A critical element of Mr. Noble’s story is his fanciful retelling of his “normal” childhood in Nigeria, which involves nudity and living in trees, neither of which seem to be common based on Adah’s experience. It seems that Mr. Noble makes a spectacle of himself, even with his wife; he provides misinformation on how bad life is in Nigeria to make life in England seem amazing in comparison. This tactic earns Mr. Noble a place among white people as a jester or servile entertainer, which is also how Mr. Noble was injured before acquiring his house. Mr. Noble intervenes to cause the deaths of the older white women who previously lived in the house; this is a form of revenge, and his pride over their deaths reflects a desire to take out his frustrations on white people. His appearance, “like a witch doctor” (96), further exemplifies Mr.
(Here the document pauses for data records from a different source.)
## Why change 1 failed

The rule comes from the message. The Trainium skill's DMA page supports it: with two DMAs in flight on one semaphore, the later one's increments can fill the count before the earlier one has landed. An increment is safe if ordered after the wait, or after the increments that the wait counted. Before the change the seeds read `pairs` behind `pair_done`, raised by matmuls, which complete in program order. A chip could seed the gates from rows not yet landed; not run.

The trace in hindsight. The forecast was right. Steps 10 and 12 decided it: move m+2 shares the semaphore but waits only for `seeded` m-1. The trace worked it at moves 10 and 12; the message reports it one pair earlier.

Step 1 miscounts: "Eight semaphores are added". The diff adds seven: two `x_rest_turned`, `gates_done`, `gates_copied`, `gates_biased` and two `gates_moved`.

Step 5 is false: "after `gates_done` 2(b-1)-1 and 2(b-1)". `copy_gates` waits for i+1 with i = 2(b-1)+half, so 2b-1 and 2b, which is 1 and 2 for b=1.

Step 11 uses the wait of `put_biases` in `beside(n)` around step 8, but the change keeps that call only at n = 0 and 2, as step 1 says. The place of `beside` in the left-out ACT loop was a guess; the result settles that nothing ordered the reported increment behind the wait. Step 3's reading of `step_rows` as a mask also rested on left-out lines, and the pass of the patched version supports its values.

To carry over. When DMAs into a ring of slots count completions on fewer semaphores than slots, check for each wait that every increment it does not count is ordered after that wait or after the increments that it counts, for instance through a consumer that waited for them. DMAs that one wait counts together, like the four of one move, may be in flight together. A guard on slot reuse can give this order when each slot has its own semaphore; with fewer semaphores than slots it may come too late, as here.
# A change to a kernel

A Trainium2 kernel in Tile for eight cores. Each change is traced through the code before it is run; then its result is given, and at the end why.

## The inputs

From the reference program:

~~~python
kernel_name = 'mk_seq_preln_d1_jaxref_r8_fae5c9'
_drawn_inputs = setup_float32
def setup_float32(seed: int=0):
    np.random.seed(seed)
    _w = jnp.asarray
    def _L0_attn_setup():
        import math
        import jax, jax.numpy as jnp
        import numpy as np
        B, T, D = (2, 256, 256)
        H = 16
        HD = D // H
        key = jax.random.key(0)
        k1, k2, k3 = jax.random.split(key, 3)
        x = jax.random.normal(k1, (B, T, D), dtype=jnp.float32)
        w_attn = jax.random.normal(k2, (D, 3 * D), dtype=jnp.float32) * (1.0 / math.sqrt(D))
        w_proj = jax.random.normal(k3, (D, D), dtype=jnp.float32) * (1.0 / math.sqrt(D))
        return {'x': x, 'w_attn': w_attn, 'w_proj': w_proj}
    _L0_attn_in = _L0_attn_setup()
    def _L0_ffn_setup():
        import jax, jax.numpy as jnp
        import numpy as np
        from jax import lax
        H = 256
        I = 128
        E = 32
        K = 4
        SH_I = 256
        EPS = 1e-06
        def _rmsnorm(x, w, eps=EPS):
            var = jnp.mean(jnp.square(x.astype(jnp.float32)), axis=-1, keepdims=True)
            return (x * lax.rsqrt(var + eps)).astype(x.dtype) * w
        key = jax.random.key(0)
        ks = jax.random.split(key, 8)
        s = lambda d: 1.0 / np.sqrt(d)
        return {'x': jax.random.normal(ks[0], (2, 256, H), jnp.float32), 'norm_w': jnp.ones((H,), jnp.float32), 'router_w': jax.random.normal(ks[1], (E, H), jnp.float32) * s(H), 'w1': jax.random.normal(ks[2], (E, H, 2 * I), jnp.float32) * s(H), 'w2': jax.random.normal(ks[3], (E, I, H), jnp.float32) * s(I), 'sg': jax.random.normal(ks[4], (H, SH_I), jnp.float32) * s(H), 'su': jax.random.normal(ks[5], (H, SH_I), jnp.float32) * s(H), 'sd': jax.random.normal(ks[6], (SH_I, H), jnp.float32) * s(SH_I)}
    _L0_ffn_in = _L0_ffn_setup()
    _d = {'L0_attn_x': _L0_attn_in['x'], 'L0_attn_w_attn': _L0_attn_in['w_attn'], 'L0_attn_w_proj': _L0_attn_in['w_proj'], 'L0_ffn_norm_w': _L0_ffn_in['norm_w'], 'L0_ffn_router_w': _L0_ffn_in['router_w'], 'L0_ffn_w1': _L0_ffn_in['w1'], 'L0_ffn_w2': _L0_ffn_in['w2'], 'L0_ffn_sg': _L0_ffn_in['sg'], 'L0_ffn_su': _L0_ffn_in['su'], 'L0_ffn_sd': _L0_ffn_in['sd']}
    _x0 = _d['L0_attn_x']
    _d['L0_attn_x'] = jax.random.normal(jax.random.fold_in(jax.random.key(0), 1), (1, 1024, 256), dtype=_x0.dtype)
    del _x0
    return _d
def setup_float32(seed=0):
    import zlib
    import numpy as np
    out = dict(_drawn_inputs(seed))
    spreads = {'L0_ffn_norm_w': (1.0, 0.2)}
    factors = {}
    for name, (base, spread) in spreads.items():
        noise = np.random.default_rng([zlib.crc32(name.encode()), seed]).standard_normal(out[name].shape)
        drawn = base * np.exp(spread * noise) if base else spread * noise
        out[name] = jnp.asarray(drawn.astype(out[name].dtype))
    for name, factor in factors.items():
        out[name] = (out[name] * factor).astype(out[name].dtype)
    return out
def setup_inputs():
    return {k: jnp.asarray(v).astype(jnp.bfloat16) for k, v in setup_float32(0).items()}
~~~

Noble as someone who embraces how English people see Nigerian immigrants, as he portrays himself stereotypically.
Adah’s distrust of English medicine arises again as she prepares to give birth to her next child, Bubu. She fears the consequences of putting her life in the hands of doctors. At the same time, the financial incentive to give birth at home, which is more dangerous for her and her child, shows how assistance is two-sided. While giving birth at the hospital is safer, it also costs money. Giving birth at home is less safe, but also less expensive.
The novel suggests that the medical system is insufficient to assist every person, and that many women struggle in the same ways that Adah does. However, the women Adah meets in the hospital show that many women of color in England at this time are not in as bad of a position as Adah herself. The “sleek” woman is loved by her husband, and the older woman having her first child is in a position to relish her motherhood, while Adah is dealing with an abusive husband and more children than she can provide for, realistically. Francis shows his selfishness again by demanding Adah’s vacation money, which she had intended for the time she needs to take off of work for her pregnancy and birth. Francis claims that he wants the money for another accounting class, and yet Emecheta has already established that Francis does not study or attend classes. Therefore, it is likely that Francis intends to use the money for other purposes, even though Adah needs the money for herself and her new child.
Francis has some redeeming moments. For example, he cries over Vicky’s meningitis, and gets into a fight with the police over contacting the family doctor for Vicky’s ear. Francis is fierce in ensuring that Vicky gets medical attention. In contrast, Adah resigns herself to the idea that no doctor would come on Christmas because their family is poor and Black. This shows how Adah has internalized Francis’s initial position that they are second-class citizens in London.
Francis is only defensive of his family in this moment, and Adah is largely alone in caring for their children. This care has also become more difficult, as Adah does not seem to be recovering from her pregnancy well.